View Full Version : Stress and Strain
04-12-2008, 11:49 AM
As you all know, stress isn't good for Lupus. Currently, I am under a lot of it. Yesterday, I had to transport my father from the hospital to a nursing home. It broke my heart to see him cry when I had to leave at the end of the day. He had been in the hospital six times this year. I thought we might lose him. Also, I found out yesterday my mom in considered legally blind. That was also a big blow! The caregiver role is a new one for me, along with all the other hats I wear, plus the Lupus. I would love to hear from others how they handle stress. I know I am not alone.
The good news is that today is my one and only daughter's bridal shower. She is getting married in May. I am so thankful to be in this support group. I don't have a lot of friends. I am so busy with my illness and everything else going on around me. I am fortunate to still be able to work P/T. Thanks for listening.
04-13-2008, 09:44 AM
Hi, DrinkofWtr. You're going through a lot! I'm sorry you have to travel this difficult path - watching your parents decline is so hard. I've been there - that sandwich generation, I think they call us. Still involved with our children (even if they are grown) and taking care of parents. My mom was in a nursing home at the time I was diagnosed, and passed away last year. You are to be commended for taking on the role of caretaker for your folks. Not every child is willing to do that, you know. But remember to care for yourself, too. You're so right - extra stress will takes it's toll on you. Do you have any caregiver support groups in your area? Can you get involved in a family group at the nursing home? Just like this support group, talking to others who are going through the same thing can be so helpful and can lift some of the burden. How about siblings...anyone else who can help to share the duties?
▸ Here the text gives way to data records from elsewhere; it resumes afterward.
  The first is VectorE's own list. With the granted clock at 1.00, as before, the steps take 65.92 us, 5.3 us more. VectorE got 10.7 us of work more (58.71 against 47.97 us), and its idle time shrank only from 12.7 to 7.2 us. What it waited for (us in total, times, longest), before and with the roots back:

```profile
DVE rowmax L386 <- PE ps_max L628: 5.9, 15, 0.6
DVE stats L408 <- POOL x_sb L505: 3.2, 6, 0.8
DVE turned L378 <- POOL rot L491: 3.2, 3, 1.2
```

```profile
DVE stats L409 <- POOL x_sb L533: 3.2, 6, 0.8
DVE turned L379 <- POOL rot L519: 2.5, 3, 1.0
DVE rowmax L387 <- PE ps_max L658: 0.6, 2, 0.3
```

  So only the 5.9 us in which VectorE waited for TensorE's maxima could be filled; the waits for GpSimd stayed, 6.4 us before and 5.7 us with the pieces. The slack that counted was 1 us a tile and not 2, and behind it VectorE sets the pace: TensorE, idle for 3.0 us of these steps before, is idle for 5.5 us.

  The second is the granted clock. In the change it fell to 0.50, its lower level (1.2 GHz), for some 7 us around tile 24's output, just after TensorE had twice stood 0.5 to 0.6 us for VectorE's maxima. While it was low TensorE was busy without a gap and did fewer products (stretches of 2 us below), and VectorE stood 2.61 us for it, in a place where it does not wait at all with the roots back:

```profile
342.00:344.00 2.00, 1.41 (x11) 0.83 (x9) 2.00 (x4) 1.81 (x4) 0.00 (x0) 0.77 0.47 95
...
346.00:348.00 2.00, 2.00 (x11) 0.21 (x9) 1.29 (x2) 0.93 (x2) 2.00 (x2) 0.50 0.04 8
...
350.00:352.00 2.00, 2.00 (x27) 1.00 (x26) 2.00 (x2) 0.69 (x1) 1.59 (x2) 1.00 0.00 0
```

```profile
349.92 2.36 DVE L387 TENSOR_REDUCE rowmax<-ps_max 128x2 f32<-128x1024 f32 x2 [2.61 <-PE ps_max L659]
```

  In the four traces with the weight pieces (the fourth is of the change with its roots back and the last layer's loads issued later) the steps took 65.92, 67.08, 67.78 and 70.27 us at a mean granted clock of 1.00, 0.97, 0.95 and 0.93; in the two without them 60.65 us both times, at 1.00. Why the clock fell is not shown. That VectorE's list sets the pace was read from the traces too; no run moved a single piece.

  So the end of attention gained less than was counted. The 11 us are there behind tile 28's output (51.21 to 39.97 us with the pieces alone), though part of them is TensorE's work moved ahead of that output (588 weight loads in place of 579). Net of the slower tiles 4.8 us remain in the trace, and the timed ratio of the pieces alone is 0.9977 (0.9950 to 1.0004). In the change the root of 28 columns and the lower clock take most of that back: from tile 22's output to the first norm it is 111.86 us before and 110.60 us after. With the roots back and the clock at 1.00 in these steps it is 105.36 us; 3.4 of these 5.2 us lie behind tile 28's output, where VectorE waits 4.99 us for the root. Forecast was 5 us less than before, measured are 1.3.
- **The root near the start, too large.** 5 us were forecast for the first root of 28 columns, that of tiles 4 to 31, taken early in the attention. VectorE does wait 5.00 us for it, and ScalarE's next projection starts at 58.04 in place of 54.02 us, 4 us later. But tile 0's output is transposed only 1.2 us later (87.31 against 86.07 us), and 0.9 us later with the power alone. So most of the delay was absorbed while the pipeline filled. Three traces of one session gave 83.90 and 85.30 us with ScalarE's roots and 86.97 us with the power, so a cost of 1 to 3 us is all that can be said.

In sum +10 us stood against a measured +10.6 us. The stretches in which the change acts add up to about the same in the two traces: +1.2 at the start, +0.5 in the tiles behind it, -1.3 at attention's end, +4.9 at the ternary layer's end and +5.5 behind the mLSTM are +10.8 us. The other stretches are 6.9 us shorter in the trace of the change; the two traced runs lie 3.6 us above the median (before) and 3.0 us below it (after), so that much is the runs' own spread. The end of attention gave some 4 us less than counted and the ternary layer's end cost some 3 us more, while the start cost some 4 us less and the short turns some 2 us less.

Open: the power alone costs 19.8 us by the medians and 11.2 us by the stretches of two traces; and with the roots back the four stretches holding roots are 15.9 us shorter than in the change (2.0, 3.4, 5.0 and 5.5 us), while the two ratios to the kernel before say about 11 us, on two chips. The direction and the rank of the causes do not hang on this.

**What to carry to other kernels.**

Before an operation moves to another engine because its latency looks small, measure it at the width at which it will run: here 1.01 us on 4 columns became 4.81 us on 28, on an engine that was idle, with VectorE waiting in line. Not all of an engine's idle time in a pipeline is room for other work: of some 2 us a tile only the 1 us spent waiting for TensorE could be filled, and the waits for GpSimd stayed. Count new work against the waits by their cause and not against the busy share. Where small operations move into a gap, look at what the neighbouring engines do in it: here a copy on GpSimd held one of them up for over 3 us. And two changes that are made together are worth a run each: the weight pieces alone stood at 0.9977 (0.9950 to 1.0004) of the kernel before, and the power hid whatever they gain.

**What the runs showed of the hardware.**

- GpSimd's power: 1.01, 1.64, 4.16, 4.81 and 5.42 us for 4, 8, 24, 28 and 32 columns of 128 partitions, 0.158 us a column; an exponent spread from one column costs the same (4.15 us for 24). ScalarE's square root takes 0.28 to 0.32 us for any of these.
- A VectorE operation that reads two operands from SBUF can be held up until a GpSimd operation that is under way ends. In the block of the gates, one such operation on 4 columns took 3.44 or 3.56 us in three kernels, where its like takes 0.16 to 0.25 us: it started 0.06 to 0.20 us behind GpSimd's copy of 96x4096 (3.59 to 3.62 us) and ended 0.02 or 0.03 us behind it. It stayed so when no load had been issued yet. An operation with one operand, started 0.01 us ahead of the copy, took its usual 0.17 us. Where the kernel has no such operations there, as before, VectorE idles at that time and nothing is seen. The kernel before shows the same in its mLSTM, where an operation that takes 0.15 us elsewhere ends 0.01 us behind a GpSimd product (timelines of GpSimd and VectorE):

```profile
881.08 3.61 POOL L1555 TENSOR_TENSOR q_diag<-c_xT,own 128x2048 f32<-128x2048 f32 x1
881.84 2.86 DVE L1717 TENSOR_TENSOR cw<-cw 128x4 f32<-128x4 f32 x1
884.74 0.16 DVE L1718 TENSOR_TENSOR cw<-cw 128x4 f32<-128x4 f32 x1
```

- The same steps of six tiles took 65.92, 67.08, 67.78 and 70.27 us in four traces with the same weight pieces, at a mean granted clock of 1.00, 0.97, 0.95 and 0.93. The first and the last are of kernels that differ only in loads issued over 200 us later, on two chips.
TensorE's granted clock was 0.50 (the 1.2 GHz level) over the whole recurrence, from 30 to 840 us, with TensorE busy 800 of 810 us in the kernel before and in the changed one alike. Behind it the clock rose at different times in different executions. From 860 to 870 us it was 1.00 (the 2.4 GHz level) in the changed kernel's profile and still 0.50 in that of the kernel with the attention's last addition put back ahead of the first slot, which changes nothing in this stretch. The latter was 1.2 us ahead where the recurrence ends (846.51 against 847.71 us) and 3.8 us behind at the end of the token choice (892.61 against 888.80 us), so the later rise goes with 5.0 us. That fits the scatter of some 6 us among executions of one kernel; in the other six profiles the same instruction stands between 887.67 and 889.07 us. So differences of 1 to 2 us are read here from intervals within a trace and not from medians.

A wedding is so exciting! Enjoy this time - it's so precious. And it's so comforting to see that life goes on with your children, just when life is slowing down for your parents. Make sure you don't overdo - it's easy to get so involved in the planning and festivities of a wedding that you wear yourself out! (Been there, too!)
I hope you can find a balance, DrinkofWtr. Glad you found this forum and hope it continues to be support for you.
04-13-2008, 12:34 PM
The Fearless Caregiver: How to Get the Best Care for Your Loved One and Still Have a Life of Your Own (Capital Cares) (Paperback)
by Gary Barg (Author) "Angels come in many forms, and each one serves the Lord..."
I don't know if the link will work, but the citation from Amazon is above. My EAP counselor recommended this to me, for both me and my sister. I've found it wonderful - written in a way that is easy to read, short little pieces. It touched my heart and helped me in my relationship with my sister, and with my mother (who has Parkinson's).
Being a caregiver to those who cared for you is so hard, so emotionally wrenching. It is a role reversal.
May you and your parents come to a good place at this time, understanding the changes you are all facing and may you become closer as well.
Many hugs dear,
05-14-2008, 08:37 PM
I don't have very much advice to offer you, but I just wanted to give you a cyber *hug* Things always work out for the best, just keep hope and faith.
05-15-2008, 09:26 AM
Drink of Water;
We are now in May. When is the wedding or when was the wedding? How are you? How is your father? And your mother?
I hope that you are doing well and that some of your stress has been alleviated. Please tell us all about the wedding.
Peace and Blessings
05-17-2008, 12:29 PM
I'm also wondering how things are going. You've taken on so much stress, I hope you're finding someone to talk with, some one to share the burden.
Many hugs, dear, and do pop in to update us when you can.